Couchkissen, so weiß ich jetzt, vernünftig dosiert und angewendet, stiften Trost und Sicherheit in turbulenten Zeiten. Darüber hinaus aber, und das ist jetzt eine weitere Weiterung des Themas, sind sie eine kulturhistorisch ganz bedeutsame Erfindung. Sie waren ganz sicher vor der Couch da, vor dem Sofa, sogar vor dem Sessel und vor dem Stuhl. Ganz sicher ist das Kissen älter als das Rad. Vielleicht stand am Anfang ein Haufen Blätter, gepackt in eine Tierfell und das alles passierte irgendwo und irgendwann in der Bronzezeit. Nach meiner Recherche gibt es keine “Kulturgeschichte des Kissens”. Und das, obwohl das Kissen in der Geschichte der Menschheit mit Sicherheit eine wichtige Rolle gespielt hat. Friedenspfeifen, so wissen wir alle, werden nicht im Stehen geraucht. Ich räume ein, auch nicht auf Kissen, sondern, soweit wir aus einschlägigen Indianerfilmen wissen, im Schneidersitz ohne polsternde Unterlage. Aber zum Frieden gehört nun mal “sitzen”. Und so wäre eine “Kulturgeschichte des Kissens” untrennbar verknüpft mit einer “Kulturgeschichte des Sitzens”. Ganz interessant finde ich deshalb folgendes Zitat:

“Erst durch den Entscheid zur Sesshaftigkeit hört die Welt auf, ununterbrochen unter den Füssen zu entstehen. Die damit einsetzende Beengung der Befindlichkeit wird kompensiert durch die Aneignung von Macht: gegenüber der Erde, die nun mit Werkzeugen bearbeitet wird (ein Tabu bei den Nomaden), und durch das Erbauen von künstlichen Welten und Ordnungen in Form von Städten.” (Kultur- und religionsgeschichtliche Notiz zum Sitzen).

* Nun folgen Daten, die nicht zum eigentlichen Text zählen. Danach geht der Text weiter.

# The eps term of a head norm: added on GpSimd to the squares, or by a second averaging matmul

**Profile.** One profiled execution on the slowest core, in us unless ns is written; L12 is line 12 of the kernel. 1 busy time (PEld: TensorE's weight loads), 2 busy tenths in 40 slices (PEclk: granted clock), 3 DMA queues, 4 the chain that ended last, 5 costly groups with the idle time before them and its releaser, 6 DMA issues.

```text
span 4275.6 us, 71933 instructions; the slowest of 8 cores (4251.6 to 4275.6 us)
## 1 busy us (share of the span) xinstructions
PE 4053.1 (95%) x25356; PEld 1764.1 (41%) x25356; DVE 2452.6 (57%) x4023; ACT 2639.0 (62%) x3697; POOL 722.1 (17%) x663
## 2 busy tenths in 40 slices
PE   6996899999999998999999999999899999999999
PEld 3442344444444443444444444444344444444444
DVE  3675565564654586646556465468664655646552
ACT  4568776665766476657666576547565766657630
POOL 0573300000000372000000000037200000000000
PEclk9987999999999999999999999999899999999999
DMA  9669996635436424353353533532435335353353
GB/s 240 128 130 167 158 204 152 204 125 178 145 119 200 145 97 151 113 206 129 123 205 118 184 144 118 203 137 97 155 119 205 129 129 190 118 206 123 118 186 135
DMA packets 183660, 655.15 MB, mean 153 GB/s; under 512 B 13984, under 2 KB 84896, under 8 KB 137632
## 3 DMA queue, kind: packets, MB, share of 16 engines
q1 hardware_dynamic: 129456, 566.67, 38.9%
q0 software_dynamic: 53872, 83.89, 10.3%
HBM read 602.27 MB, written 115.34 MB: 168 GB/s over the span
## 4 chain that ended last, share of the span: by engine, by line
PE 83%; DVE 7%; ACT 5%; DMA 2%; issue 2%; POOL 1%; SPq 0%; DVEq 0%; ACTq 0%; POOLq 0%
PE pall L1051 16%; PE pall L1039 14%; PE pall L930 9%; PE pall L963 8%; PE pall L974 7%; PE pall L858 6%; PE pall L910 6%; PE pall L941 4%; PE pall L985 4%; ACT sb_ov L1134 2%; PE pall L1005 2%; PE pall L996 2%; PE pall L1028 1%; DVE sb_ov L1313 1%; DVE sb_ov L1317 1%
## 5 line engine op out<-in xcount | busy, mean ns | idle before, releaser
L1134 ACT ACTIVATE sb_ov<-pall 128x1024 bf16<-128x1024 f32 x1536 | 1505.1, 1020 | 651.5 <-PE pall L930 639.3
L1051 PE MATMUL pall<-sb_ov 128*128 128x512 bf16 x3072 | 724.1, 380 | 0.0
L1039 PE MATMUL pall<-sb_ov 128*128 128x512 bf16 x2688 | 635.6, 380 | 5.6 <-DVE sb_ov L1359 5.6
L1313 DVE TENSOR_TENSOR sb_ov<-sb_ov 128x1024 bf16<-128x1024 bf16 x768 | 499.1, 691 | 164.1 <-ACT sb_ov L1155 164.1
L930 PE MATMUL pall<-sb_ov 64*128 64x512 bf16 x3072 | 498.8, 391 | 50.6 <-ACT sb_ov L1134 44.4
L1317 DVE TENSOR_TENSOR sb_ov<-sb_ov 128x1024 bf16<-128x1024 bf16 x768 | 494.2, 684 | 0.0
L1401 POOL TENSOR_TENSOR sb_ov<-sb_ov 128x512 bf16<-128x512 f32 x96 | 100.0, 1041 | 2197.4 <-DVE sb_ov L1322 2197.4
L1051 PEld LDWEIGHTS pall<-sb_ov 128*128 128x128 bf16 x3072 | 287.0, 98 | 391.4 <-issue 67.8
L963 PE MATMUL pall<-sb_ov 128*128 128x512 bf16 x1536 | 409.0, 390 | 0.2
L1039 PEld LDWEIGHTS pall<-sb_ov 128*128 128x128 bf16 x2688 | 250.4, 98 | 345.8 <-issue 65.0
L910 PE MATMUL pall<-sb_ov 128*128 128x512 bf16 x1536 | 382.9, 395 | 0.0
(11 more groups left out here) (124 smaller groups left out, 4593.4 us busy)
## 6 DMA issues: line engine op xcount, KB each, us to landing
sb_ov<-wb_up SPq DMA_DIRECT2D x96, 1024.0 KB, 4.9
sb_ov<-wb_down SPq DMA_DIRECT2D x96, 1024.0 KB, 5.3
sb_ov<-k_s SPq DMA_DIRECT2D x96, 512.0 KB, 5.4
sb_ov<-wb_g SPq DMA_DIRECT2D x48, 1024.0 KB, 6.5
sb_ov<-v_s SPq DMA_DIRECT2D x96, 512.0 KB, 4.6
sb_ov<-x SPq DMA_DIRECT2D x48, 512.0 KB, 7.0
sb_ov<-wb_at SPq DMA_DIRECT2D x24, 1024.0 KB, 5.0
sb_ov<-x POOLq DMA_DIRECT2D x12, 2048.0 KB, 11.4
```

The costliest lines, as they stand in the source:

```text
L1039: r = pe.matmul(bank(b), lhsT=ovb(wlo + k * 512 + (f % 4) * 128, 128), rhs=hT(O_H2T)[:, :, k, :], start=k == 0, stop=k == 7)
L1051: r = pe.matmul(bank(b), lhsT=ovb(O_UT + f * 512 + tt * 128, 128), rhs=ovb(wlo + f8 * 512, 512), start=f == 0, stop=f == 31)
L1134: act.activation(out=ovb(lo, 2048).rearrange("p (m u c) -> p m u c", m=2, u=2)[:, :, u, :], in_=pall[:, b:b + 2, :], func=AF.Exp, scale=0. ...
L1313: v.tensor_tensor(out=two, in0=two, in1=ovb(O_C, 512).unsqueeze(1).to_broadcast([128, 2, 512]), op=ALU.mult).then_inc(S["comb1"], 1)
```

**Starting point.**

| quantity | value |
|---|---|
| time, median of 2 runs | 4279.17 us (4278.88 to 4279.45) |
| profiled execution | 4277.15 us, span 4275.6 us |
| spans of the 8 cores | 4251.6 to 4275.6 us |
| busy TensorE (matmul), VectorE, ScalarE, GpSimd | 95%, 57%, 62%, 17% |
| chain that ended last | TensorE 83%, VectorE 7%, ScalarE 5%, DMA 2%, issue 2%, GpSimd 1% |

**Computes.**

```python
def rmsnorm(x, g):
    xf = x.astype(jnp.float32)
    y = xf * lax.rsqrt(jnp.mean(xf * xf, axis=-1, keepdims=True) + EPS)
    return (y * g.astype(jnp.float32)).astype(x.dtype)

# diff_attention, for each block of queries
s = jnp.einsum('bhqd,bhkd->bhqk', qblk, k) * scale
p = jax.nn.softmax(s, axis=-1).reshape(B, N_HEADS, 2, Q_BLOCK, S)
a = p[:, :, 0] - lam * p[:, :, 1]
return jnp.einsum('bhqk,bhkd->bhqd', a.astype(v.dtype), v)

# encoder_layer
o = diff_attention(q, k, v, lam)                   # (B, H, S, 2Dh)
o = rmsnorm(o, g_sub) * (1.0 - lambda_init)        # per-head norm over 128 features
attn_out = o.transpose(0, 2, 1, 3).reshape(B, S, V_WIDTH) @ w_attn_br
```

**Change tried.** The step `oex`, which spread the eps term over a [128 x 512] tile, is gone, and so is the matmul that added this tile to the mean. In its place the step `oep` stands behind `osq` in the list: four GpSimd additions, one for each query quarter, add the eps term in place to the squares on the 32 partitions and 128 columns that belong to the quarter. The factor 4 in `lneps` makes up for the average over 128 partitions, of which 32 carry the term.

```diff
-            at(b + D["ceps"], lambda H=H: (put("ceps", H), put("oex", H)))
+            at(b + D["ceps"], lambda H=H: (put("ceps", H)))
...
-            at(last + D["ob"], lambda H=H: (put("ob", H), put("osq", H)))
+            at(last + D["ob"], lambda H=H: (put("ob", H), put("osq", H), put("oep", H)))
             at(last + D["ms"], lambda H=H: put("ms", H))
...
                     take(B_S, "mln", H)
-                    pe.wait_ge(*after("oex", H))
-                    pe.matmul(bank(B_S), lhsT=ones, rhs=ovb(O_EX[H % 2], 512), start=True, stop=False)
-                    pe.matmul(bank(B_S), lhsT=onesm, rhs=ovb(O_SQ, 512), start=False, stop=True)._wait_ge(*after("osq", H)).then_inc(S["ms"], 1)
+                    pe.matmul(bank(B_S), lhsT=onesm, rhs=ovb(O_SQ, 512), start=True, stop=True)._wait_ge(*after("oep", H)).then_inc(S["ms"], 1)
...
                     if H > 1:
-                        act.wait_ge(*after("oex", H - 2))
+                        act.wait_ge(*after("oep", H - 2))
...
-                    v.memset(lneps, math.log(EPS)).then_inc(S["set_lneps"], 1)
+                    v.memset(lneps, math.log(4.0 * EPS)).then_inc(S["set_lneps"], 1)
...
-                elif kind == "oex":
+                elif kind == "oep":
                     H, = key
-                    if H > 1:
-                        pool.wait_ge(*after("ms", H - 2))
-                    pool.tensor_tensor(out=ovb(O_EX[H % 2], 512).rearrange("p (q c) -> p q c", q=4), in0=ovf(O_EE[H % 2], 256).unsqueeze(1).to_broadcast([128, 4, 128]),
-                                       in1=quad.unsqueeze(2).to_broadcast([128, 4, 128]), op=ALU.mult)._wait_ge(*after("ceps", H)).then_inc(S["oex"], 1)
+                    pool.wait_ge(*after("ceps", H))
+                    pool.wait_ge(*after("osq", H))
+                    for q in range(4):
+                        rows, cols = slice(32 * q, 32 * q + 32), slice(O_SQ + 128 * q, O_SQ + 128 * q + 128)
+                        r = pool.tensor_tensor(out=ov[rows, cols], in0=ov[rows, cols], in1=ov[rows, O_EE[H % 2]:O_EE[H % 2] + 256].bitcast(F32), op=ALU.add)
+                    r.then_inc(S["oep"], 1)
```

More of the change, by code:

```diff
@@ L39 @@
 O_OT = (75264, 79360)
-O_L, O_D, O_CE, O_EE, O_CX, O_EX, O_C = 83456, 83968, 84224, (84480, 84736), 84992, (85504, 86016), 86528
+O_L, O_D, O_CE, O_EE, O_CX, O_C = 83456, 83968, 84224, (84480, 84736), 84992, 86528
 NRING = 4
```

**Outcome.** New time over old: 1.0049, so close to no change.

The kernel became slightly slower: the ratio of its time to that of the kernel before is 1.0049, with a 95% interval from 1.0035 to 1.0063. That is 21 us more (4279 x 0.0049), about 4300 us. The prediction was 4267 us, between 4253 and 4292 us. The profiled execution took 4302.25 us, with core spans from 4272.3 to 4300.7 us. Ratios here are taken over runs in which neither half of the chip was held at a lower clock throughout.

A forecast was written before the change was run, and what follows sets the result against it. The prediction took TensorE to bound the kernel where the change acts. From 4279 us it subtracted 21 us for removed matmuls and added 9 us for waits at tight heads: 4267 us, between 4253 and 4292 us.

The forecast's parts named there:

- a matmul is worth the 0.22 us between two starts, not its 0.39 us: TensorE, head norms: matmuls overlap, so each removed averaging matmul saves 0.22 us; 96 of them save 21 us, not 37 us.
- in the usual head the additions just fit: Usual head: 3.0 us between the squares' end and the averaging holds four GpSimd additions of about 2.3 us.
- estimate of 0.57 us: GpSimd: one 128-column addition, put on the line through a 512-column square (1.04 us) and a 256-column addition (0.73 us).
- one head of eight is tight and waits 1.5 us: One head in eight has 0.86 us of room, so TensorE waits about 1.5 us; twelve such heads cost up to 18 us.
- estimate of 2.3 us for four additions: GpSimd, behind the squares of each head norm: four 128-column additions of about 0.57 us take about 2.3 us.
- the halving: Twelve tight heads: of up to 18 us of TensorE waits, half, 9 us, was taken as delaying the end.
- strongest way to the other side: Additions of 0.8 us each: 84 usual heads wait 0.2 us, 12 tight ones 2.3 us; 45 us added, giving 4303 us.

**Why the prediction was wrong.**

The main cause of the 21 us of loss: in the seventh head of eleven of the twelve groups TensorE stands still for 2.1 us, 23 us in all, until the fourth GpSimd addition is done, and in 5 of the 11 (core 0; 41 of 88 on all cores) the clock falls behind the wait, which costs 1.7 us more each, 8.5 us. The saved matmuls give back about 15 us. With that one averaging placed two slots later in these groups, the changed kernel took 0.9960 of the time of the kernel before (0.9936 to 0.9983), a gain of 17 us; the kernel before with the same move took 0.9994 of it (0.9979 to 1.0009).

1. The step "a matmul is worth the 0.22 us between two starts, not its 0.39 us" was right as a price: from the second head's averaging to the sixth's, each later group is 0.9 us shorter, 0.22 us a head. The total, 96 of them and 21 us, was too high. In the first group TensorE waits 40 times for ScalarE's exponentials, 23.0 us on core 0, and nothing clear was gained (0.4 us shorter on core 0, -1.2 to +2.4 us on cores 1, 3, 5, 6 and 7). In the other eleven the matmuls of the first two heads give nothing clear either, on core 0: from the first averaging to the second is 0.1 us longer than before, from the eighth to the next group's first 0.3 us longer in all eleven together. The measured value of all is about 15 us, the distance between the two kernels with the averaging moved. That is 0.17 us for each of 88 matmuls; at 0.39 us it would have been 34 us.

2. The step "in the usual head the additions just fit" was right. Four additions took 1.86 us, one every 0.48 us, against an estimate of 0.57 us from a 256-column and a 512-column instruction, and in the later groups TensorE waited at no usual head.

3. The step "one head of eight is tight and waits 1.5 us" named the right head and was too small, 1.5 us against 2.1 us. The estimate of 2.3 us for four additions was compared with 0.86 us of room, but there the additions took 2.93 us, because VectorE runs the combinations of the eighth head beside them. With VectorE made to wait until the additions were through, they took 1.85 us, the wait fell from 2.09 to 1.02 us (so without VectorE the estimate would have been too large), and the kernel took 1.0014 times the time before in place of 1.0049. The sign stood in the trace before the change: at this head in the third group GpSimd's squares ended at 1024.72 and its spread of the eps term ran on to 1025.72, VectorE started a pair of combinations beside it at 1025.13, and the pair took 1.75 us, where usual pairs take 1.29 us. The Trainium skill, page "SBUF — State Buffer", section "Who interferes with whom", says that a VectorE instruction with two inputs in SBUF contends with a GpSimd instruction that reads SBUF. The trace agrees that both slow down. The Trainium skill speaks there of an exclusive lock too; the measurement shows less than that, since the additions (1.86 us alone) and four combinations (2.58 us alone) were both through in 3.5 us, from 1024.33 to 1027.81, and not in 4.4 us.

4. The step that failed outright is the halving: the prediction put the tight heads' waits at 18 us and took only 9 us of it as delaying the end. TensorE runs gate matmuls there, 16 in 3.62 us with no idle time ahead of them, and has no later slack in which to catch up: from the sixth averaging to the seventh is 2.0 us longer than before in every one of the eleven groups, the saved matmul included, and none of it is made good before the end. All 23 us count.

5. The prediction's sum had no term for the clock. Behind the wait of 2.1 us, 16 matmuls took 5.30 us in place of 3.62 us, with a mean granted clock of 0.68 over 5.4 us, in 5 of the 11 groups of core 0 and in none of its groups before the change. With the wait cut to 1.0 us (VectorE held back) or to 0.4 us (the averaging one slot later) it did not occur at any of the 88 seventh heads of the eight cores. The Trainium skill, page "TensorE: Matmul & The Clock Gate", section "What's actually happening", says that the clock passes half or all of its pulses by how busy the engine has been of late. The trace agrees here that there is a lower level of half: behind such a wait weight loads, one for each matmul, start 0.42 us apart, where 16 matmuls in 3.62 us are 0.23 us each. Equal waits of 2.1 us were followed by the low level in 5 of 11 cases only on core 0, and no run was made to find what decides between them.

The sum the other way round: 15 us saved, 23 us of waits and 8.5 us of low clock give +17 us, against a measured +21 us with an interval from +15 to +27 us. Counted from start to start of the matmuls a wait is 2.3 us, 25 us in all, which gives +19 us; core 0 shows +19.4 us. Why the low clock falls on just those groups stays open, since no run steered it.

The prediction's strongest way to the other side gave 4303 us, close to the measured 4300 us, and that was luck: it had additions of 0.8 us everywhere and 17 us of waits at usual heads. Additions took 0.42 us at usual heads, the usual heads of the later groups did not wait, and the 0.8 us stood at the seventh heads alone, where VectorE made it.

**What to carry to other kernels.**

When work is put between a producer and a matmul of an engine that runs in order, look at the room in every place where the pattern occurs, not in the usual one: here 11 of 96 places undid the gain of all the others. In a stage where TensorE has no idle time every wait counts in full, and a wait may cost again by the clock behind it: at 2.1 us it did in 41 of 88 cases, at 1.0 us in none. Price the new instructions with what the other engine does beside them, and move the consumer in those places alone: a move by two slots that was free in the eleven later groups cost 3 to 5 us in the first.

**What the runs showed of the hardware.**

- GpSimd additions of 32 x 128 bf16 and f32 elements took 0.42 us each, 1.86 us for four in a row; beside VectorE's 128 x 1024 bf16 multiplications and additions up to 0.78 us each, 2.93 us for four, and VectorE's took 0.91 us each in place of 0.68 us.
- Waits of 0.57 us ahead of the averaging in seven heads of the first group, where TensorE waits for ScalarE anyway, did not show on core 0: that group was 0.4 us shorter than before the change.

Dass die Welt aufhört “ununterbrochen unter den Füssen zu entstehen” ist ein interessanter Gedanke. Die “Beengung der Befindlichkeit” im Zusammenhang mit “Aneignung von Macht” ebenfalls. Ich sage nochmals: Frieden wird nur im Sitzen geschlossen und Kissen haben daran ihren Anteil. Im Sitzen wird aus einem Machtgefälle ein Dialog der anscheinend Gleichen. Im Sitzen ist die körperliche Auseinandersetzung ausgesetzt. Das Machtgeklüngel wird geduldig ausgesessen. Die islamische Welt hat auch im 21. Jahrhundert weltweit die besten Kissen. Das sollte man bei allen diplomatischen Initiativen im Auge behalten.

Ich würde allerdings jede Wette eingehen, dass schon die Nomaden, den praktische Wert des Kissens für eine angenehmes Herumstreunen zu schätzen wussten. Kissen sind einfach zu transportierende Gegenstände, die deshalb wahrscheinlich in Nomadenkulturen entstanden sind, genauer an der Schwelle zur “Sesshaftigeit”. Noch heute haben viele Menschen auf Reisen ihr eigenes Kissen im Gepäck. Dies hat nicht nur praktische Gründe, sondern das Kissen ist oft auch ein Stück “mobiles Zuhause”. Ein Kissen braucht zwar Platz, aber es hat kaum Gewicht. Es ist ideal dafür, ein Stück Heimat in der Fremde zu sein.

Seit Gestern hab ich ein weiteres Kissen. Das hat einen Bezug aus Tierfell. Ich hab es “Knut” genannt. Drinnen sind keine Blätter, sondern Daunen und es liegt nomadenhaft auf meiner sesshaften Couch.